Thinking about the evolution of your own fashion journey, how has it changed or been shaped overtime?

It hasn’t changed that much. I think in one of my books I was saying, if I look at myself now and if I look at myself when I was 25 it’s not really that different — I was wearing a pair of Robert Clergerie loafers, jeans, an oversized tweed mens jacket and a t-shirt, and I’d wear that now. But what I have learned is what does and doesn’t suit me — I know frilly layers, as much as I admire them, don’t suit me, and I know I don’t like big prints. I’ve learned tricks like what is good for your body shape as you get older. When I was working for Vogue and I was constantly out at dinners and things I never packed down dresses, I just had great black pants and silk Chloe blouses or whatever with a red lip and that was it. I’ve always been into easy silhouettes — it’s always about proportion.

 

Above: Kirstie wears the Paragon Shirt in black and George Pants in black.

In Why Did I Buy That you bring up the idea of a capsule wardrobe — what would be some starting tips for someone who is trying it out?

Have the basics covered — the blue cotton shirt, the black pants, jeans, a black pantsuit, a great white t-shirt, a black pump and a great sandal, whatever the ‘it’ bag is because that’s an easy way to update your look, great jeans that fit really well, a black dress, a trench. Get your friends to come over — especially if they’re fashionable. I’m lucky enough to have my ex-fashion editor, so she’ll come over and go “that pant would look good with that shoe”, or “put that shoe away for a season and we’ll come back to it”. [Chances are] you probably have it in your wardrobe already.

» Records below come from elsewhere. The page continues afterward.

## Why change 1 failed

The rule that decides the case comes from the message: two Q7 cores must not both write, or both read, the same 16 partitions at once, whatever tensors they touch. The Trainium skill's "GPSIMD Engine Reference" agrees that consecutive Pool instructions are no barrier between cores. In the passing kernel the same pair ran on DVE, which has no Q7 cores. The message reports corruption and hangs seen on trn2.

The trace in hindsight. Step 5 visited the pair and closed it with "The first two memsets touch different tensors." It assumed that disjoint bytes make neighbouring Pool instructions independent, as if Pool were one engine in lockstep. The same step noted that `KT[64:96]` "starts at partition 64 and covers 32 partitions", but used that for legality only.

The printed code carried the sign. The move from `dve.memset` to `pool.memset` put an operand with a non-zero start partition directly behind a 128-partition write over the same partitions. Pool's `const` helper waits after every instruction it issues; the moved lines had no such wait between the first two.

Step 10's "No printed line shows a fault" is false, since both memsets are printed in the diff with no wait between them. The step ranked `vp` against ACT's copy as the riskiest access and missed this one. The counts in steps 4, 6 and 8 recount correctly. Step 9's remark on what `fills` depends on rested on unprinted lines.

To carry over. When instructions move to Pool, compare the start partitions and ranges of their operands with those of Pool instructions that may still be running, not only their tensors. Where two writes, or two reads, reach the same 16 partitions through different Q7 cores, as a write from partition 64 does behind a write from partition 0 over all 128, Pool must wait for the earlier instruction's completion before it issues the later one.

Someone was telling me they read my book and she shopped her own wardrobe. She pulled out a 10-year-old Vivienne Westwood dress and put it on with a sneaker and walked to work and everyone was commenting on it. That idea — grab an evening dress and put it with a sneaker — otherwise you aren’t going to wear it. Especially since Covid, wear things straight away. Don’t buy it and hang it with the price tag still on it, take it out and put it on.

Jac + Jack is built on the premise of quality, modern, foundational pieces. What are some of the hallmarks of perennial style?

Quality fabrics, the way things feel is super important to the way you feel about clothing. Every piece of good design comes down to the fabric. You can’t fix bad fabric — you simply can’t. Unless it’s something like you’re doing a recycled plastic outerwear that is like yeah, okay cool, I get that. But for something as intimate and beautiful like this (gestures) you’ve got to start with a great fabric base.

The right pieces just have a magic about them. If you put something on and you feel really good — you feel confident and comfortable and put together. It’s how it makes you feel as much as how it feels. It’s potential. Potentially you’re going to put this on and you’ll potentially feel better and look better. It’s this magic of potential. The other nice thing about clothing is that people do buy them for occasions, like my daughter is getting married, or I’m going on a holiday. There’s something really lovely about clothes keeping memories for you and making memories for you.

What colours are you currently loving as part of your wardrobe and can you lend some tips on how to incorporate colour? 

I'm currently loving pink and green together. I like pink and turquoise together too — that’s from an interior design perspective. I was just in Milan at the design fair and there was a lot of green and pink — really strong emerald green.

Sometimes people want to embrace colour so they pick out a really colourful print — that’s a lot for people who don’t wear colour and you’ll get sick of it really quickly. You should start by colour blocking — say you have a pink pair of pants, just see what that looks like with a green or turquoise shirt. If you colour block it isn’t such a commitment. Actually, it is quite easy to do head-to-toe, just pick a colour and give it a go. Dip your toe in the water but if you’re scared maybe don’t go for a crazy print or crazy-coloured coat. Go to Pinterest and have a look at different colour combinations — orange and lavender are beautiful together, or yellow and lavender — gorgeous.